For the first time in state history, 10 public universities in Tennessee, including Middle Tennessee State University, are coming together to launch a campaign aimed to increase public awareness of the value of a four-year university degree from a public state institution.
The “Four the Future” campaign is a multiyear, coordinated effort that will engage community and business leaders, prospective students, and Tennesseans in all 95 counties around the value of higher education from a public university.
“A bachelor’s degree increases the life trajectory of not only those who earn them, but also their families,” MTSU President Sidney A. McPhee said. “That is why we are proud to be part of this unprecedented message, delivered loud and clear by our state’s leading public universities, of the great value, tremendous worth and tangible benefits of a four-year college degree.”
The Four the Future campaign will include a mix of advertising, digital media, earned media and community meetings throughout the state to raise awareness about the positive impact of a four-year degree from a public college in Tennessee, both for individuals and for Tennessee communities. You can read more about the campaign on its website, www.mtsu.edu/fourthefuture, and view a 30-second TV ad below:
Among the key messages to Tennesseans is that a four-year degree at a public university in Tennessee isn’t just good for prospective students. It’s good for all Tennesseans:
• Workforce development: Public universities educate students in areas of need in Tennessee, including nurses, doctors, engineers, educators and other professionals. (Association of Public and Land Grant Universities)

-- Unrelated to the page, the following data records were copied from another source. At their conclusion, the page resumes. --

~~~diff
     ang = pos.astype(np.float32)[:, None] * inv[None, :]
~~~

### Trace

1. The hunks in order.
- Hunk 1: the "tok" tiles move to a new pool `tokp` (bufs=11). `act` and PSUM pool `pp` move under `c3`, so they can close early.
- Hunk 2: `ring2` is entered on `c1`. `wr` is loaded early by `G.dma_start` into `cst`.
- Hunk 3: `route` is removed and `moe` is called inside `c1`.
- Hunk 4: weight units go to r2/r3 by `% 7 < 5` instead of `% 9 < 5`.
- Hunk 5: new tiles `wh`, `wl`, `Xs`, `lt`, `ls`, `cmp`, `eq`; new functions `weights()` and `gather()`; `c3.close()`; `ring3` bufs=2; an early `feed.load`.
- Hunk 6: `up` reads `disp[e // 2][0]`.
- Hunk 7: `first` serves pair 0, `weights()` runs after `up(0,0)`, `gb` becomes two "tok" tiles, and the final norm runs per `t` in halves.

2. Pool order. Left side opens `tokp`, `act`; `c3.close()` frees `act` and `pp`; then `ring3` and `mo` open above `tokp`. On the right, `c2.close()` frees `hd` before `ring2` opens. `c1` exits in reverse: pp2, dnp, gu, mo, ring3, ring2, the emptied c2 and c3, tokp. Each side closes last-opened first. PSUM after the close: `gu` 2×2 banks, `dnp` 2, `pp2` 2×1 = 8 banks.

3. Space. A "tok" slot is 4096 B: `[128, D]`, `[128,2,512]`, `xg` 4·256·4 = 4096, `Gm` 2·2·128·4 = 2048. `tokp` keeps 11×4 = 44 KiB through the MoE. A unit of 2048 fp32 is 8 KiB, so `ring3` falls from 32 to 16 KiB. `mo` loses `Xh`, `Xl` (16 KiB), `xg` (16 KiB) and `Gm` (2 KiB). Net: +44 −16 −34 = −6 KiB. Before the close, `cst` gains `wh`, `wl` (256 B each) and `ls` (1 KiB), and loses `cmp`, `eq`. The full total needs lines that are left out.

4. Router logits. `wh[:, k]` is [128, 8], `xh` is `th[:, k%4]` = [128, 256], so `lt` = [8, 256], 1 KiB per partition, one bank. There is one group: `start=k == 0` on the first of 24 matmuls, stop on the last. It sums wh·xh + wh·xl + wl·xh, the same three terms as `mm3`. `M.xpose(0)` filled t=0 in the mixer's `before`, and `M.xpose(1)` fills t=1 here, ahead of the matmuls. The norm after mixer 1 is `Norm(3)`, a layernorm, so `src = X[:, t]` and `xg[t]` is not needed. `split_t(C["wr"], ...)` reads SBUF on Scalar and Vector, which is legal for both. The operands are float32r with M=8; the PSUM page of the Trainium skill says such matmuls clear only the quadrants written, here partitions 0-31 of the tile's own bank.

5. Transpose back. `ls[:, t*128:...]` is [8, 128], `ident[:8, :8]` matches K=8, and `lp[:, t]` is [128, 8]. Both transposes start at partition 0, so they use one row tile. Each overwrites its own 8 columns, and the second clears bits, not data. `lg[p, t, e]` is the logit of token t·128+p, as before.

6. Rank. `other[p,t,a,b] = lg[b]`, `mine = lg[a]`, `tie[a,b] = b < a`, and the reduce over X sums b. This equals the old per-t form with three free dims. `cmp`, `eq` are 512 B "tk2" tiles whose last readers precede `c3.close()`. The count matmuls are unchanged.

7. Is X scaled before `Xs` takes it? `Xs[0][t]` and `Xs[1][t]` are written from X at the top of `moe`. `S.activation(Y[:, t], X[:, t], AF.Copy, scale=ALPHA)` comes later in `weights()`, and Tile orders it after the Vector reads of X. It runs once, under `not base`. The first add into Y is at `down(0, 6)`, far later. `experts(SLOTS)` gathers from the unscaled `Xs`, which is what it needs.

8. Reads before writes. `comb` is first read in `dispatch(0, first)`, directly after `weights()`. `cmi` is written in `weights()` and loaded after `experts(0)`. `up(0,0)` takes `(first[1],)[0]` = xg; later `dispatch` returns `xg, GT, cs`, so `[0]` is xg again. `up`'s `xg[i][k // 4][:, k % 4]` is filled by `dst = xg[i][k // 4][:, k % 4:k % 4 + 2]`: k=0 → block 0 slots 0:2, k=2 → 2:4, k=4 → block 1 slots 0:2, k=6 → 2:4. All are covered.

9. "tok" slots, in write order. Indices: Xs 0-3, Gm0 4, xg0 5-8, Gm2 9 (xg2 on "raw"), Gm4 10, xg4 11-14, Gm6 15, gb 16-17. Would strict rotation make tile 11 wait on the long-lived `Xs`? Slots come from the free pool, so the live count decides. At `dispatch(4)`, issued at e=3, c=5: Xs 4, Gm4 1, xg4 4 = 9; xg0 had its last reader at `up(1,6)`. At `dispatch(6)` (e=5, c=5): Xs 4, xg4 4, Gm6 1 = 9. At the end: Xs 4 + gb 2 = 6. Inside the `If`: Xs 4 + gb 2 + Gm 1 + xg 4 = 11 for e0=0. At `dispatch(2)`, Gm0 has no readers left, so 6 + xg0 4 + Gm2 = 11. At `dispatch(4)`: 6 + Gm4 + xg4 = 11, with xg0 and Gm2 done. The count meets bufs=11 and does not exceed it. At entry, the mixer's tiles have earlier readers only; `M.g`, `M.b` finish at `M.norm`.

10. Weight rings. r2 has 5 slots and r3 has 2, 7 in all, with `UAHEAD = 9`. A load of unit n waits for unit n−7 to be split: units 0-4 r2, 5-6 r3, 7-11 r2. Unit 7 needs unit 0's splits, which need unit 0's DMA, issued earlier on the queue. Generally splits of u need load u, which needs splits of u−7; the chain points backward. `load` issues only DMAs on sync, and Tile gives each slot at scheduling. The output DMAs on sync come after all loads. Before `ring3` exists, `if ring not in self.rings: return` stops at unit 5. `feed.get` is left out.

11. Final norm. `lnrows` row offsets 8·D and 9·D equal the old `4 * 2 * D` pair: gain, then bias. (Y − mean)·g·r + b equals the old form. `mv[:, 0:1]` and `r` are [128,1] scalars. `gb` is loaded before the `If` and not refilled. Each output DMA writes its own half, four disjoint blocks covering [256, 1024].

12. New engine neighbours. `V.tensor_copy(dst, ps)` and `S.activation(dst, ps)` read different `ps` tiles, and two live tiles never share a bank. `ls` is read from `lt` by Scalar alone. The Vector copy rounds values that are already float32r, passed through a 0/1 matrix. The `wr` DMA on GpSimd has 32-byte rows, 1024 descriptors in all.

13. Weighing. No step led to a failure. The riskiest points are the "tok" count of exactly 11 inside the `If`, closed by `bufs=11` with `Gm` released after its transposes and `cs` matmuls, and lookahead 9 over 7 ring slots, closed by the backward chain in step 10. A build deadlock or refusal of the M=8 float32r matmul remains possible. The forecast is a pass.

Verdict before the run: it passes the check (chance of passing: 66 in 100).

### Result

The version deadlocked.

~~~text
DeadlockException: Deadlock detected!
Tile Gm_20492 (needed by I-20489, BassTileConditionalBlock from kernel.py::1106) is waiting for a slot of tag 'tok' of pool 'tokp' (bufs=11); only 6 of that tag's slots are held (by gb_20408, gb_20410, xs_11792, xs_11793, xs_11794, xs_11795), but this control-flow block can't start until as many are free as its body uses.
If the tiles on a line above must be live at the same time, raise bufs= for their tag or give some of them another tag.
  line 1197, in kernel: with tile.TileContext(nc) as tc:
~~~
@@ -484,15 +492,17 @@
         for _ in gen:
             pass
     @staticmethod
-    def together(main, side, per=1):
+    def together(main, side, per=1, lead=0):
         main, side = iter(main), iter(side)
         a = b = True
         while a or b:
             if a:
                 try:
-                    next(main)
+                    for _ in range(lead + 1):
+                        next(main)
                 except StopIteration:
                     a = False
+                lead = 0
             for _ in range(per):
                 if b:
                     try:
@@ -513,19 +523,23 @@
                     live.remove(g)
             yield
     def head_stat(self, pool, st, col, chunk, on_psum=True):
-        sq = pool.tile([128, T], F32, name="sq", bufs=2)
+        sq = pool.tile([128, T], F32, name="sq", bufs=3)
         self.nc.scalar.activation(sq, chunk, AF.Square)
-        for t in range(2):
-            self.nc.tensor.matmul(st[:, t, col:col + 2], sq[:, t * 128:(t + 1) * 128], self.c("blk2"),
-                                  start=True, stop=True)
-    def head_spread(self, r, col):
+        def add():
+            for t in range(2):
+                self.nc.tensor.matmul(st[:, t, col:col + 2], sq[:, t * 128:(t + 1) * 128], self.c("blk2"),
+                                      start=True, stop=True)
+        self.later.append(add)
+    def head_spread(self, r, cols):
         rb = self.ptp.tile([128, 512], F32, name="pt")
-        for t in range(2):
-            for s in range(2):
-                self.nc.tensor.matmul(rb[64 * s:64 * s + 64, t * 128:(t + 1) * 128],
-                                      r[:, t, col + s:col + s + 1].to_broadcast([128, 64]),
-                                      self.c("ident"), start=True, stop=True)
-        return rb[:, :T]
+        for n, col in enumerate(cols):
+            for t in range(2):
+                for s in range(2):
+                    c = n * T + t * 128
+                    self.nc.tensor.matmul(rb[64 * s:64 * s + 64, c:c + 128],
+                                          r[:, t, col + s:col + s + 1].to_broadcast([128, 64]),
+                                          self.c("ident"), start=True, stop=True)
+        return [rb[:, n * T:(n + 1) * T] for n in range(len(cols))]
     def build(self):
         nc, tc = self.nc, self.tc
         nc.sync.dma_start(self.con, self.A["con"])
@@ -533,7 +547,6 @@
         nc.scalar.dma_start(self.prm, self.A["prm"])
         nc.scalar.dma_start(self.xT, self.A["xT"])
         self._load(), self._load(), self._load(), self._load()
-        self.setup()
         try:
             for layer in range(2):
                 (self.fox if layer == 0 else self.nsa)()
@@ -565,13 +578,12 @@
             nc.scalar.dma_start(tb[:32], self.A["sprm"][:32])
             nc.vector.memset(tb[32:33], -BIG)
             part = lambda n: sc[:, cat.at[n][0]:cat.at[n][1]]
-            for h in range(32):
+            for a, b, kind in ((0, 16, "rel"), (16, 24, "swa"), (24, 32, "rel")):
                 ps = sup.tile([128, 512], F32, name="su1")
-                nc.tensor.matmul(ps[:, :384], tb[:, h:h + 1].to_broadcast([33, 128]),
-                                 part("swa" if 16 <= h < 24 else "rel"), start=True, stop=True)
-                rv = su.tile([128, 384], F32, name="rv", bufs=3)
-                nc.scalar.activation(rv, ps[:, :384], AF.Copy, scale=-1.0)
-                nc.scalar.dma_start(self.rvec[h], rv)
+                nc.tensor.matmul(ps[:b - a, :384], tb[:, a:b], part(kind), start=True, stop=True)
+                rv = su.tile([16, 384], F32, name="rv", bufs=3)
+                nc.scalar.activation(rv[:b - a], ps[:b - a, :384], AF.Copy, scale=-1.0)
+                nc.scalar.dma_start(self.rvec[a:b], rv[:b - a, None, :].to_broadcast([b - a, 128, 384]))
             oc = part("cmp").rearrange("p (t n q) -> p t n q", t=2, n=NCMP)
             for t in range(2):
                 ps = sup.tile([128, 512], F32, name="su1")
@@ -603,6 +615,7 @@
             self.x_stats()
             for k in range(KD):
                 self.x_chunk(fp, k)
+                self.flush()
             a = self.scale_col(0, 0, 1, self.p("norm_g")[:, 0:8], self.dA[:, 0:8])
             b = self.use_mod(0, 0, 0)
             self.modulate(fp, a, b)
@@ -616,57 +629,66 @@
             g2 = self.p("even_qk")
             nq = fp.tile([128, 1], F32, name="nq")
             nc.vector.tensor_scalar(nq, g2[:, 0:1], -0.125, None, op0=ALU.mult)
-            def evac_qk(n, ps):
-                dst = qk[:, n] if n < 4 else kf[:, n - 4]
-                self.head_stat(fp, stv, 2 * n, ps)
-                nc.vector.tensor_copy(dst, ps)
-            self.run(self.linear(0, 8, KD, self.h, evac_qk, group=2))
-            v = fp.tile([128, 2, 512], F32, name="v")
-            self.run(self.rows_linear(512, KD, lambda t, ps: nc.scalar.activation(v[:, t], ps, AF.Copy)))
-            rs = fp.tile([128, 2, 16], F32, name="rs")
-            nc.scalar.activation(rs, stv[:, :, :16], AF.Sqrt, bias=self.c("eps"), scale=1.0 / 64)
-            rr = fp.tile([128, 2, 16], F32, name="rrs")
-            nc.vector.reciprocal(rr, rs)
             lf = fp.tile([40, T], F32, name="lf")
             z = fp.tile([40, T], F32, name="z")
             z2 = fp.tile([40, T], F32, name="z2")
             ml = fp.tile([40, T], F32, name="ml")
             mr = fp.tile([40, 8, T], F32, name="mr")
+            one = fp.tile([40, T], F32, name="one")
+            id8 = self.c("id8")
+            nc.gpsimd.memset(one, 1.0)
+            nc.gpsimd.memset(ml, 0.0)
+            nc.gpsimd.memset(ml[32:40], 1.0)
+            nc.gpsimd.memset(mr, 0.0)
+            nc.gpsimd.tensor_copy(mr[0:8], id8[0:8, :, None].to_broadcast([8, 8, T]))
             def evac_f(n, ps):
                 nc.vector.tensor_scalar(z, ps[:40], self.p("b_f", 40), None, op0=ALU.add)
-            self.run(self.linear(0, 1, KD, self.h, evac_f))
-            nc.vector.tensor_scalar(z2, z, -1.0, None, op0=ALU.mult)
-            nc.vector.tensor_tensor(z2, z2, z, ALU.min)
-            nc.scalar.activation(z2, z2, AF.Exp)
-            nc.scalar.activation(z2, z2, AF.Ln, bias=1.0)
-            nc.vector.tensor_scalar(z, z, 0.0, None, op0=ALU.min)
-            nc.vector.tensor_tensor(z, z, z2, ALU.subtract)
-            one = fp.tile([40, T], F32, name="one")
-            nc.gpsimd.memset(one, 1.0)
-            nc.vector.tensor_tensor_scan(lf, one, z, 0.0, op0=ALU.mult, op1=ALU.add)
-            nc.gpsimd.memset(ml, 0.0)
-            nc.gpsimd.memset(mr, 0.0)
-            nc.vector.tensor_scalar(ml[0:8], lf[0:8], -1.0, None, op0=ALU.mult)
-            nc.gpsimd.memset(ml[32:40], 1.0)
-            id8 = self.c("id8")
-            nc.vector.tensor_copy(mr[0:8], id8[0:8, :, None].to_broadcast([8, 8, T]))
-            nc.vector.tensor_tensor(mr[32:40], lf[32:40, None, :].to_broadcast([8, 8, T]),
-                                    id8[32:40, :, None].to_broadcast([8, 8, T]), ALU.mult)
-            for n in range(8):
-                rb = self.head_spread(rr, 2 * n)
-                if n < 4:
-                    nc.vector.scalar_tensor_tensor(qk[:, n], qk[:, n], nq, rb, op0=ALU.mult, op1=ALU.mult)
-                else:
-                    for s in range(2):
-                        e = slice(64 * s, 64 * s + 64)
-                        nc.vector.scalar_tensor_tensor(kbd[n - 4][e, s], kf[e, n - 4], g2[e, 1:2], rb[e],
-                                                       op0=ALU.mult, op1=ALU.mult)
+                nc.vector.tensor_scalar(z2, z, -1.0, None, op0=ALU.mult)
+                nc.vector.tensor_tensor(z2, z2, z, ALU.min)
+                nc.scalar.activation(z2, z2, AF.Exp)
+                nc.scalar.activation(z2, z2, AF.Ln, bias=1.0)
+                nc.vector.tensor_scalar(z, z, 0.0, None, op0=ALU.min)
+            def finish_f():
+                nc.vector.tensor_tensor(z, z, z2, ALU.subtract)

• Training: More than 70% of Tennessee business leaders agree there is an insufficient supply of appropriately trained workers. (Boyd Center)
• Economic growth: If the U.S. had increased its bachelor’s degree attainment during the 2010s by just 1 percentage point, this would have added $130.5 billion to the nation’s economic growth. (American Action Forum)

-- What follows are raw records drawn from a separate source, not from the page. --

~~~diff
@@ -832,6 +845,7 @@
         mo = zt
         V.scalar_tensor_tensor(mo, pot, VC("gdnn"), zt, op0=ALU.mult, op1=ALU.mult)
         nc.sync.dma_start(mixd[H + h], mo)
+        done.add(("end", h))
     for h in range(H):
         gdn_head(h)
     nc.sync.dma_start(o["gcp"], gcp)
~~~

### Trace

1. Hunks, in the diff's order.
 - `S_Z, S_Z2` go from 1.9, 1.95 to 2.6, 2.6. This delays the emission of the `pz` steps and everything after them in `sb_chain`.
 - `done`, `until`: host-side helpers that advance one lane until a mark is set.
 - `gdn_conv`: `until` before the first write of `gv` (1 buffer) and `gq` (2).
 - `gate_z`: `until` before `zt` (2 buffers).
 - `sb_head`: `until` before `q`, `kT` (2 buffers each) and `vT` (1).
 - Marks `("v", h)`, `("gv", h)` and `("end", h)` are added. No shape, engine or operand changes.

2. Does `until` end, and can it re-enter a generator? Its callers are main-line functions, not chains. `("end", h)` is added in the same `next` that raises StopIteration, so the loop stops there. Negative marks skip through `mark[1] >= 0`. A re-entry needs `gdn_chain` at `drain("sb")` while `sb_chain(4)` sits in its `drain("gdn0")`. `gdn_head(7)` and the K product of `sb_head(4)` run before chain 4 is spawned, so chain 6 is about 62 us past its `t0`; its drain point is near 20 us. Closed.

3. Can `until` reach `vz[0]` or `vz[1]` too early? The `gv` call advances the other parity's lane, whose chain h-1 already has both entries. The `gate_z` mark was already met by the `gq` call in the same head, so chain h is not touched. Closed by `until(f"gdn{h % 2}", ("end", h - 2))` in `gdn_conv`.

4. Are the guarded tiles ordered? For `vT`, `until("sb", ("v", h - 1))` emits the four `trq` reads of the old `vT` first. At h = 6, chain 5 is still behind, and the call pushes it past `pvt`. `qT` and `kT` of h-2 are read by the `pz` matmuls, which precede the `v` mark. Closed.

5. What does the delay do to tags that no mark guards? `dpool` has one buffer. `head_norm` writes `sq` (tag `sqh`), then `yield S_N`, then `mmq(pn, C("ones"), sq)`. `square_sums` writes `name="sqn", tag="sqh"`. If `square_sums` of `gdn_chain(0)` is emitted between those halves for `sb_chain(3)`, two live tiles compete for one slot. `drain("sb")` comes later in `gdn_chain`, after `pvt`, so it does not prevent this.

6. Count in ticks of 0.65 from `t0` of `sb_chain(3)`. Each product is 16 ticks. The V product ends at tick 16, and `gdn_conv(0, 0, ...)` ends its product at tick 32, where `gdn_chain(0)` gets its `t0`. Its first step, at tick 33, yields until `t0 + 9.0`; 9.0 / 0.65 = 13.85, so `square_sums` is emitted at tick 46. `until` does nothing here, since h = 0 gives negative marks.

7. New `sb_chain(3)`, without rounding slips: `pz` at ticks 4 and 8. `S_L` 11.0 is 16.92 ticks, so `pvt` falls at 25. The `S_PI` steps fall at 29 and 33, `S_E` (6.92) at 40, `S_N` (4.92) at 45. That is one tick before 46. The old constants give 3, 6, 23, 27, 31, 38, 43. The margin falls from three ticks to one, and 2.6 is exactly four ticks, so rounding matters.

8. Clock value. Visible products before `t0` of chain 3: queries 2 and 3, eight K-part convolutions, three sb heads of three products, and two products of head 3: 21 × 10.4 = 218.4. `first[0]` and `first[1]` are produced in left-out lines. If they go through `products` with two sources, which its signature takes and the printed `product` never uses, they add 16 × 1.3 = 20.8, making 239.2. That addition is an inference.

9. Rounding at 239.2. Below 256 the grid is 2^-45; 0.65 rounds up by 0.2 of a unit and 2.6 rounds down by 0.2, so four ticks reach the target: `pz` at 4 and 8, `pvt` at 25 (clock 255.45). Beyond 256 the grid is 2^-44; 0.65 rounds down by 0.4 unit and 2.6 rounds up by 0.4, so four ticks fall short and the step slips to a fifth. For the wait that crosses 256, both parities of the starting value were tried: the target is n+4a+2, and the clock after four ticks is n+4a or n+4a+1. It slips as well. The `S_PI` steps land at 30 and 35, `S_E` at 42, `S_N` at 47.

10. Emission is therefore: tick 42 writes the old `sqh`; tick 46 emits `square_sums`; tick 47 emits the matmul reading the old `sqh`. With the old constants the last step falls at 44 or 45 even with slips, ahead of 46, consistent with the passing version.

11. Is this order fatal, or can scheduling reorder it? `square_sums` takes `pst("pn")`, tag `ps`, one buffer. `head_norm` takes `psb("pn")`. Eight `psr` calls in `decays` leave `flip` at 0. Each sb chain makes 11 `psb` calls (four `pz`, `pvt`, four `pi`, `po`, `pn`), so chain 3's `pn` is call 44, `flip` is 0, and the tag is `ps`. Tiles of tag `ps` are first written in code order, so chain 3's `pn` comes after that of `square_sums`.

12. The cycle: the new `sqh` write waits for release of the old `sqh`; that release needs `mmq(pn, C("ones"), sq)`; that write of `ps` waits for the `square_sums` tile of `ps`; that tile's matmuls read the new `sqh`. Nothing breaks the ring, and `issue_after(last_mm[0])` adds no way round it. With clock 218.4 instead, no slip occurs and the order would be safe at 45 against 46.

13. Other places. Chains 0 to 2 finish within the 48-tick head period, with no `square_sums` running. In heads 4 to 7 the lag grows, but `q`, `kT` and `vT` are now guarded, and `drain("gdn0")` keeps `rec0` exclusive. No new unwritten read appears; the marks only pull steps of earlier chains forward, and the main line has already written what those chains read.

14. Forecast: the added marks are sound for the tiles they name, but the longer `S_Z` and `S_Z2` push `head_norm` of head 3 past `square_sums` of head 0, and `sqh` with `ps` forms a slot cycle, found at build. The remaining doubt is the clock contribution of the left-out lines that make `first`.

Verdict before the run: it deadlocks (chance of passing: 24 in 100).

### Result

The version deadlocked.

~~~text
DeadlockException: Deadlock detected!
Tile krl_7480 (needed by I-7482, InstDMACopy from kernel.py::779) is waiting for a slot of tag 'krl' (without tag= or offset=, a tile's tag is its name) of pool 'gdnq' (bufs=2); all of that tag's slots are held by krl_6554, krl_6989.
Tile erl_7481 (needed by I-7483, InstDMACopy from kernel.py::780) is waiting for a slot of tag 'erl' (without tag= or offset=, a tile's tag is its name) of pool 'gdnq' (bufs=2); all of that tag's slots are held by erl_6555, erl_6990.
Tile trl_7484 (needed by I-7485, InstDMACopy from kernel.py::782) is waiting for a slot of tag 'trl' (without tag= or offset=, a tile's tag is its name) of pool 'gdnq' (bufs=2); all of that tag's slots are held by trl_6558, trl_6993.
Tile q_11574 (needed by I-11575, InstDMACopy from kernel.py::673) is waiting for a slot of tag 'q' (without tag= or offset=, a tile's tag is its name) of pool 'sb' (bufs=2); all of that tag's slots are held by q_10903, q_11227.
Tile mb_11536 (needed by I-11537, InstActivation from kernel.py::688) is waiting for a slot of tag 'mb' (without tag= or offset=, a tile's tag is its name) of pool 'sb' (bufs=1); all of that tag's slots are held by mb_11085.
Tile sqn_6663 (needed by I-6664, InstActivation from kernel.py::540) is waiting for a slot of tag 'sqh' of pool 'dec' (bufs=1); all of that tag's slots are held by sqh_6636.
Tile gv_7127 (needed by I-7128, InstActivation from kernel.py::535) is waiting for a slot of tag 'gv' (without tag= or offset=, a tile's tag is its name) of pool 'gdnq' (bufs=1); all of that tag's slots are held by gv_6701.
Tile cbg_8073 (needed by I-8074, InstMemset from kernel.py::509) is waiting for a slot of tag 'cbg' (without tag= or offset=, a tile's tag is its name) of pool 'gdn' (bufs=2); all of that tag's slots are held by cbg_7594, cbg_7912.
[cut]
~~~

• Investing in all of us: People with a bachelor’s degree contribute $381,000 more in taxes than they use in government services and programs. (Association of Public and Land Grant Universities)

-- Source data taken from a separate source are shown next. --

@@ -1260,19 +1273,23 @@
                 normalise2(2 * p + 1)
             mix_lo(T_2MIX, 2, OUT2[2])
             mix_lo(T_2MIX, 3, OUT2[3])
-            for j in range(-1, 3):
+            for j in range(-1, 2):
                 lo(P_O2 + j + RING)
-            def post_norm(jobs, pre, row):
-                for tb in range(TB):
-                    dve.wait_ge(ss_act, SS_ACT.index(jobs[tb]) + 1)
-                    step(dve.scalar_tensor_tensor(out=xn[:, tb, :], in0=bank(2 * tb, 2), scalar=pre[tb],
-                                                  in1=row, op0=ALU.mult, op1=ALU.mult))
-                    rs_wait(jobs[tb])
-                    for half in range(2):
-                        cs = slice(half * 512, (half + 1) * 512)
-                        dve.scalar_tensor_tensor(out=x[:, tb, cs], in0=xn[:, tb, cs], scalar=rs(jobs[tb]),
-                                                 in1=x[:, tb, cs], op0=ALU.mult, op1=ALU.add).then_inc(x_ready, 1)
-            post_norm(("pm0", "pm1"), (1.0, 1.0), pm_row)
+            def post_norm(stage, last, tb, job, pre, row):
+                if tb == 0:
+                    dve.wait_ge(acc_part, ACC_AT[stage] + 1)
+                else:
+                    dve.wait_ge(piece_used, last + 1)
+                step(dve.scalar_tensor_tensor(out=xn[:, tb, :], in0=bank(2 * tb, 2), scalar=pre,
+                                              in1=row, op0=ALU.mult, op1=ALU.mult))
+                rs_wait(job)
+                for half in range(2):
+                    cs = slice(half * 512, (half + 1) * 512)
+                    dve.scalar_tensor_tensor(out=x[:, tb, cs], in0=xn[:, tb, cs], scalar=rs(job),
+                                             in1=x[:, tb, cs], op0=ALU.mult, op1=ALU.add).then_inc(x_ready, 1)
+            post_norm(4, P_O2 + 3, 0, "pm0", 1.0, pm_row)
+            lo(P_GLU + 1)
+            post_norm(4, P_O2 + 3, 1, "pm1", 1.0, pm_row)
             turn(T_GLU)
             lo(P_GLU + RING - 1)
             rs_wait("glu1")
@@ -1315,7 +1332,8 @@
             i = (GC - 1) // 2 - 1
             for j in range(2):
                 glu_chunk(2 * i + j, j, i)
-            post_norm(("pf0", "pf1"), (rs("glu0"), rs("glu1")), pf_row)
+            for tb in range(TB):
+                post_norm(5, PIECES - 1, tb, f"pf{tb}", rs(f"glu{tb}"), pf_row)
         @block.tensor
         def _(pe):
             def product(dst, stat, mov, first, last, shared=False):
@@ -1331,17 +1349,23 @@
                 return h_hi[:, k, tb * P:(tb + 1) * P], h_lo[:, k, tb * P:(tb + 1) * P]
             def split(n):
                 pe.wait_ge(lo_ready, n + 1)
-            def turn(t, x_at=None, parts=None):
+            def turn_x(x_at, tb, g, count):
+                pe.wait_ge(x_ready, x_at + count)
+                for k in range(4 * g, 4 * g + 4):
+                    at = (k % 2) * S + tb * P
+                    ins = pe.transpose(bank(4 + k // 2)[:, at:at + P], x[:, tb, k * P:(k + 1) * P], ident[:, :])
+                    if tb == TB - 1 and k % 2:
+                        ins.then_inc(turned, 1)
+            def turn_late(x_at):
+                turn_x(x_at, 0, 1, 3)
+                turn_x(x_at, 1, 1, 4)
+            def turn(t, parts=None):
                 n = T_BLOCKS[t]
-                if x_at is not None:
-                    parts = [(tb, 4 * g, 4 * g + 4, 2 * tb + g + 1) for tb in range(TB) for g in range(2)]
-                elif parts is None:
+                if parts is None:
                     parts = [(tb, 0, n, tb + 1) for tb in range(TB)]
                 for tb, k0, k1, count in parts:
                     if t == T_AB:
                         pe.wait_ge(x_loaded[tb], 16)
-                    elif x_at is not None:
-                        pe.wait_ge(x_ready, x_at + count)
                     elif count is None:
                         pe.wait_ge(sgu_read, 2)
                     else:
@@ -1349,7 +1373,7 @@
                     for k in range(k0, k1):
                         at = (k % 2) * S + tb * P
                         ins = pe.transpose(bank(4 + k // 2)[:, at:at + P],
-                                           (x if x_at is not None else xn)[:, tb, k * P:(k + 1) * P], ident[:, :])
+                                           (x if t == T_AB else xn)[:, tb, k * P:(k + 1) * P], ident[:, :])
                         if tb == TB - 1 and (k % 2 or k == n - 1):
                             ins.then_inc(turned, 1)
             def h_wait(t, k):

“Our goal at MTSU is not only to prepare our students for their first job, but for careers that might not yet exist,” McPhee said. “We produce ready-to-work graduates who also can reflect, analyze, compare, and understand much more and, in doing so, become engaged citizens of our state. We offer unique academic programs that align well with our state’s workforce needs.”
Among the key messages to prospective students is that graduates of four-year public universities in Tennessee typically earn higher salaries and enjoy better health outcomes:
• Wealthier: On an annual basis, median earnings for bachelor’s degree holders are $36,000 or 84% higher than those whose highest degree is a high school diploma. (APLU) A bachelor’s degree recipient is expected to earn $1.4 million more than a high school graduate over their career. (Boyd Center)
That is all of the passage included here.